こんなマイナーなものにもフォントが用意されていることに驚きつつ、濁音/半濁音を明確に区別し表現する職業( 日本語のアナウンサーなど ) もあることを知る。
その他:アイヌ語カナ表記用
民族として固有の文字を持たなかった日本アイヌ民族の口伝をカナ表記で記載する場合に、アイヌ語カナ表記用の拡張カタカナという文字も Unicode 3.2 からサポートされていて、これらは JIS X 0213:2004 にも収められている。

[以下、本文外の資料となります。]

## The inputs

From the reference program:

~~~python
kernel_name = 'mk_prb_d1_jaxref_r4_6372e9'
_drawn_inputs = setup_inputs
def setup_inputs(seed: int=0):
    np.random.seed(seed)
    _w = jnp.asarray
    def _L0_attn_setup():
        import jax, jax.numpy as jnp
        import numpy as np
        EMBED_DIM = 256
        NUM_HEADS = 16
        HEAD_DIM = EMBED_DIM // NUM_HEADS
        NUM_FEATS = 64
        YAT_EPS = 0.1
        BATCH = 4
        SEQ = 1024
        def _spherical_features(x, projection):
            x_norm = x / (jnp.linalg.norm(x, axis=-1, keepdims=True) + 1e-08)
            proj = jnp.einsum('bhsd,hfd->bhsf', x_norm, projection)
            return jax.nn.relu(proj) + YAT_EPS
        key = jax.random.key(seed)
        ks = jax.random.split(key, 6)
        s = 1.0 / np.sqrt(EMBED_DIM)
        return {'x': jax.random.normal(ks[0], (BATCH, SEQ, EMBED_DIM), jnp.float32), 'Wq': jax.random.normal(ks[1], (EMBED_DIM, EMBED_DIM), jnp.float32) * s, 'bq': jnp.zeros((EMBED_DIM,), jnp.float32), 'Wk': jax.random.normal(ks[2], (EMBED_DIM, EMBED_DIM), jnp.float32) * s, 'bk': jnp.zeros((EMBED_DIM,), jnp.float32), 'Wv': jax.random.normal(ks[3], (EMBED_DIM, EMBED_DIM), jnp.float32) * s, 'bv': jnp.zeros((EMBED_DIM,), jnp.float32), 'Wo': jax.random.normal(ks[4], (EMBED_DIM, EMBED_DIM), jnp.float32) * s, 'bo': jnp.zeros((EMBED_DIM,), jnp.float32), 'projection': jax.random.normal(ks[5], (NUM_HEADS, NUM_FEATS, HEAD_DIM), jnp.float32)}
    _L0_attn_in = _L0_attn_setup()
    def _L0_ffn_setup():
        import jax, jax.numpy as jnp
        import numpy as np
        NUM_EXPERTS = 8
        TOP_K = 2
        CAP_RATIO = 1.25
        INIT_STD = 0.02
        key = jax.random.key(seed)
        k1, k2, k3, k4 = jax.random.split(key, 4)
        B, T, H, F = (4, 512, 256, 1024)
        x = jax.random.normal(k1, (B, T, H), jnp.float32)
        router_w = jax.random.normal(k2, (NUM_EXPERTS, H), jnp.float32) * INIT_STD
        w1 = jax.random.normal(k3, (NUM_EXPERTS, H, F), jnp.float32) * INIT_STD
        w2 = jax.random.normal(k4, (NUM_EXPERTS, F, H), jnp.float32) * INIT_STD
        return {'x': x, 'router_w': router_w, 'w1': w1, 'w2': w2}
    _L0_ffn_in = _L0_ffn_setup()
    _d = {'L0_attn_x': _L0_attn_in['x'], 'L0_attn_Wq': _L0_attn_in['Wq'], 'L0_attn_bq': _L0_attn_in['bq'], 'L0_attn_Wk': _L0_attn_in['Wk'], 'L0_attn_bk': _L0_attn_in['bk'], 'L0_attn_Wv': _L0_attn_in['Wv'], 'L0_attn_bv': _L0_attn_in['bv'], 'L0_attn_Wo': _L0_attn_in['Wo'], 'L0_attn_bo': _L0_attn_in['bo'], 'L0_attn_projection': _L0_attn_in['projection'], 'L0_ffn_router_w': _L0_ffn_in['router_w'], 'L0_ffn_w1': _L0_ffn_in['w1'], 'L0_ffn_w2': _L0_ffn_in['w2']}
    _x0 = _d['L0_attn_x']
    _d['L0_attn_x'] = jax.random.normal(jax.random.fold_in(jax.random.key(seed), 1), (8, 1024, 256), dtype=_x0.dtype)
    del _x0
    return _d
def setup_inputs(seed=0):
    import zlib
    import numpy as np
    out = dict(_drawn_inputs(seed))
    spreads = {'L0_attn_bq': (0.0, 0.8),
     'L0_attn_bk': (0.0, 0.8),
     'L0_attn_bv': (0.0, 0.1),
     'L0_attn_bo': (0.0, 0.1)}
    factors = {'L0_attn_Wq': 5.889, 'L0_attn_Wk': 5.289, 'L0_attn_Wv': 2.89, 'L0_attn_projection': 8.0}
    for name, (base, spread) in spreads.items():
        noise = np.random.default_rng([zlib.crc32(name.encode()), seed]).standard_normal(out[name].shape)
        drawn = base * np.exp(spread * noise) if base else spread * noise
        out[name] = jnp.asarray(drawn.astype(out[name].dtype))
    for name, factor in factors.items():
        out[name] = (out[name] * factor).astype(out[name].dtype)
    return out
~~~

アイヌ語カナ表記用の文字セットは利用している OS が直接変換を未サポートの場合もある。
その他:除外したコードポイント
JIS X 0213:2004 マップデータに記載があったコードポイントには reserved point が含まれており、これら未割当の領域をデバッグ用リストから予め除外。

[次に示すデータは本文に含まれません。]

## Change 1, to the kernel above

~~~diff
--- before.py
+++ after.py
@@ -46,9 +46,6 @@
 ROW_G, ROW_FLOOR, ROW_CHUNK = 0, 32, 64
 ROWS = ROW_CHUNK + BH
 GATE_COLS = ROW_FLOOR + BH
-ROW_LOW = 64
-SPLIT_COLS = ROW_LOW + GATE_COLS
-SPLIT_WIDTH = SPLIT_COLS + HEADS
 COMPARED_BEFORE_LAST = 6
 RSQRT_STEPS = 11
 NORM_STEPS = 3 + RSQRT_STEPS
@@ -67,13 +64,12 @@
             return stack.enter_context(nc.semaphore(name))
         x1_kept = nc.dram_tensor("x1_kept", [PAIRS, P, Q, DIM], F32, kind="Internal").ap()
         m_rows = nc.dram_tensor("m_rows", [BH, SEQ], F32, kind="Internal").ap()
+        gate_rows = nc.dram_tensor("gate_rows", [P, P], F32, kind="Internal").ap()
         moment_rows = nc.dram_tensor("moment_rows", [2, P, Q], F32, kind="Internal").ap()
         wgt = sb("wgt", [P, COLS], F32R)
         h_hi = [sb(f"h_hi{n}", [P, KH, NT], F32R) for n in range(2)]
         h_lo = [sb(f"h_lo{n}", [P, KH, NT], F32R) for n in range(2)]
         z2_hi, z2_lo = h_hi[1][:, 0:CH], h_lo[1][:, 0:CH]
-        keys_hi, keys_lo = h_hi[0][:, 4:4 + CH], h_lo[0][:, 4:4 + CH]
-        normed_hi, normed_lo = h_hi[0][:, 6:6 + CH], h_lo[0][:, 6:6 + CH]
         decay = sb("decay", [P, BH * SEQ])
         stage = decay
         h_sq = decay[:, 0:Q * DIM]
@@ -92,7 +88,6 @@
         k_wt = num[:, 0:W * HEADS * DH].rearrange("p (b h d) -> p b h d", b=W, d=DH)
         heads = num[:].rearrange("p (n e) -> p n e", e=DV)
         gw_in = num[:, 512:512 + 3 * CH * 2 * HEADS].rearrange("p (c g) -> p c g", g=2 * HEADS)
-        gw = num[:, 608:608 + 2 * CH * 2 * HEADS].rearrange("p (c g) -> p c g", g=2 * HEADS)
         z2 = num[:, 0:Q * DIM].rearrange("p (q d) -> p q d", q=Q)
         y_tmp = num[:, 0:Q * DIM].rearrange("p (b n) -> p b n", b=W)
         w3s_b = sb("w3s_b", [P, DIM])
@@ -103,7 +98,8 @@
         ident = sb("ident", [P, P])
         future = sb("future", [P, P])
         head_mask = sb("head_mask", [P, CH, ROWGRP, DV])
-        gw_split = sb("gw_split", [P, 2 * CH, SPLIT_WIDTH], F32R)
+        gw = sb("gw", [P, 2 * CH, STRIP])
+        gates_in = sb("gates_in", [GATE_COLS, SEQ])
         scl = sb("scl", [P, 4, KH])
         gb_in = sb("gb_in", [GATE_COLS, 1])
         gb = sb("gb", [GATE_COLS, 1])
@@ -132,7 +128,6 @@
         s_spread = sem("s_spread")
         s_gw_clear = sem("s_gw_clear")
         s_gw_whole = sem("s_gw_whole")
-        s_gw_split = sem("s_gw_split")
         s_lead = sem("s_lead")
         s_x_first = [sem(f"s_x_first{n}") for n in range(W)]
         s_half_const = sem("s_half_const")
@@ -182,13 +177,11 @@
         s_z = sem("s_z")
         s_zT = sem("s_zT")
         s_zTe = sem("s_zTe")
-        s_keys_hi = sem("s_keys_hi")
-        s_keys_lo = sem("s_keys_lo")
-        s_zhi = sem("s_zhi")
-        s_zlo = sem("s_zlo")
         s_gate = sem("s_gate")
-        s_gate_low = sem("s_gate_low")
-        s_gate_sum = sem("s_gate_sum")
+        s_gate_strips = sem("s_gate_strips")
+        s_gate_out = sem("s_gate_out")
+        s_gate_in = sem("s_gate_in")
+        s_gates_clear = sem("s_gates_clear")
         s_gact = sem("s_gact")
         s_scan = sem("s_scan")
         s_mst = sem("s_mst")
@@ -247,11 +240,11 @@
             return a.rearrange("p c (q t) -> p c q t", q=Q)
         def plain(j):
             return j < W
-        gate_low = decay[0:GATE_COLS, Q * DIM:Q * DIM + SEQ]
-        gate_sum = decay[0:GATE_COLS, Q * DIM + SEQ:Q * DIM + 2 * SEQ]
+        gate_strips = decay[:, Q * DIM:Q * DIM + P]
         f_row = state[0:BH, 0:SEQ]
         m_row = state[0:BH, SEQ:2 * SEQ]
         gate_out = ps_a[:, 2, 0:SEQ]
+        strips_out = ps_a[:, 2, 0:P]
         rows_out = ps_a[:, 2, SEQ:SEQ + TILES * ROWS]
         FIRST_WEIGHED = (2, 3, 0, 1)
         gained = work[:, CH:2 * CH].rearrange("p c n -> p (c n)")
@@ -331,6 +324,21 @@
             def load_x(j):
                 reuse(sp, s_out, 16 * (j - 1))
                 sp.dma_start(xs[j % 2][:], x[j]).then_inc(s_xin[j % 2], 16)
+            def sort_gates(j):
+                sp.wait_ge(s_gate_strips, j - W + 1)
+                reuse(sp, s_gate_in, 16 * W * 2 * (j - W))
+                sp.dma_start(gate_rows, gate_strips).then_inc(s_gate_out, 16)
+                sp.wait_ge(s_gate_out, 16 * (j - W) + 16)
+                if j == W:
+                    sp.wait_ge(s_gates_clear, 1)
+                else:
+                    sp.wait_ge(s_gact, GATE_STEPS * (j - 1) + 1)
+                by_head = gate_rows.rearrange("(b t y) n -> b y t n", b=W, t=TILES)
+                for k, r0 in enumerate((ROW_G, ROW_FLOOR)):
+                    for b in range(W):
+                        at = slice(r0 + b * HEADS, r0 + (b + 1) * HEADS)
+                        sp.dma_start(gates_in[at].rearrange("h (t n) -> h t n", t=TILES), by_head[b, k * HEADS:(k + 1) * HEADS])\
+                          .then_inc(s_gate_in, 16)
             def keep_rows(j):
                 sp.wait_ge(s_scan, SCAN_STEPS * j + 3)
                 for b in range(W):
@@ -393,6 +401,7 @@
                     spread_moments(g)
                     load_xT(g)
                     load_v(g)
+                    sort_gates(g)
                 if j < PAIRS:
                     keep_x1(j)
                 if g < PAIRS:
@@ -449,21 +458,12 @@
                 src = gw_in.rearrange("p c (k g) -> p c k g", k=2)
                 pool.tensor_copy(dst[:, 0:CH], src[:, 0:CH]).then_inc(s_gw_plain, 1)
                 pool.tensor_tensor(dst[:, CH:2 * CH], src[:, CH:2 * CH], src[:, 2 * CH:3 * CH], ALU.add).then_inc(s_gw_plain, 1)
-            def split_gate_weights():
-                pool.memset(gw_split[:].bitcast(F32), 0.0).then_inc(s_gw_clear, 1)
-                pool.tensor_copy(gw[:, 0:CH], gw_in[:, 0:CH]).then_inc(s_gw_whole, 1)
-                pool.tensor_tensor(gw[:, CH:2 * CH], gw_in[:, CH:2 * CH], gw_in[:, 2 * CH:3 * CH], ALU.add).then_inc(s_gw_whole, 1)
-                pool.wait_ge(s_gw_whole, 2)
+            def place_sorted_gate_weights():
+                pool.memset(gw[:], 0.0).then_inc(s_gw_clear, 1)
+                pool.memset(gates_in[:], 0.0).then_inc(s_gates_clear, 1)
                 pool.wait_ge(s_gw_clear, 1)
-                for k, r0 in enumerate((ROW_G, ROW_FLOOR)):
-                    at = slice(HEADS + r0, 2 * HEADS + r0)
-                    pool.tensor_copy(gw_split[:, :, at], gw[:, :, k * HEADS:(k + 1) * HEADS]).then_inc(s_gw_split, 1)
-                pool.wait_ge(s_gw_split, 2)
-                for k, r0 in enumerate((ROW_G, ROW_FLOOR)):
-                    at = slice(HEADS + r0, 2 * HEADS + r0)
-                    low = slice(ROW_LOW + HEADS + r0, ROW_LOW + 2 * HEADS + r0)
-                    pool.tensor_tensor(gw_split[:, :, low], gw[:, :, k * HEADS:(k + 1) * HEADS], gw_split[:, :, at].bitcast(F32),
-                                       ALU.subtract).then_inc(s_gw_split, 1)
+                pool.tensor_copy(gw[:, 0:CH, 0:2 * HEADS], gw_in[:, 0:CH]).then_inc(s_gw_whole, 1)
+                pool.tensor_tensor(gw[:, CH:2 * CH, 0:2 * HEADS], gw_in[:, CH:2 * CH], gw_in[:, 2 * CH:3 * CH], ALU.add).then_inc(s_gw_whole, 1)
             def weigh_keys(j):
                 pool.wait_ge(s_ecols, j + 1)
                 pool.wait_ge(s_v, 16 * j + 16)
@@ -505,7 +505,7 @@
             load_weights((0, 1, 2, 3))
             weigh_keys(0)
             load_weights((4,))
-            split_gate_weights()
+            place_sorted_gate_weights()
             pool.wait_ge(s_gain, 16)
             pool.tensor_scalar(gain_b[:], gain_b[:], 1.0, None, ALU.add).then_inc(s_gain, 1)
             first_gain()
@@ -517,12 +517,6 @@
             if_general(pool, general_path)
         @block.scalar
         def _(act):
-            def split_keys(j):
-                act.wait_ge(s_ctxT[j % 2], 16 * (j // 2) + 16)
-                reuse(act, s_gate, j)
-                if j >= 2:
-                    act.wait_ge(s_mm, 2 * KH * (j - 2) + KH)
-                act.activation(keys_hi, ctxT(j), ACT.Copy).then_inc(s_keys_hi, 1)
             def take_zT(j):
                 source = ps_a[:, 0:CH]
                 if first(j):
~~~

Unicode3.1 で設定されたコードポイントの中に u+2000B=𠀋
のようなサロゲートペアを利用する文字が JIS X 0213:2004 に含まれている。除外はしなかったがデバッグ用の文字リストを作成する場合 Python3 系で処理したほうが良かった。念の為これらコードポイントは一括してリスト後方に意図的に集めて配置してある。合成文字もリストの後方に配置したので、JIS マップデータの文字配置順と今回作成されたデバッグ用文字列のリストは順番が完全一致しない。
リストの要素数合計は 11,232 文字となった。
実際のデバッグ
CF25 に文字リストを取り込んで GArR を使って配列化、それをループ処理で全文字単位でリストオブジェクトへ渡す。リストオブジェクトへ配列を渡し終えたらリストオブジェクトの機能を使ってファイル出力する。このファイルと配列のソースファイルを diff で比較して完全な同一であると確認。
このような流れでデバッグを行っている。
JIS X 0213:2004 と JIS0201+JIS0208 をソースに使って全文字のリストを得ているので、これらを正常に表示できれば通常の日本語なら確実にサポートできていると言える。
デバッグの結果
ソースと CF25 から出力された結果を比較して完全な同一と判定された。これで恐らくダメ文字関連のバグは今後発生しない。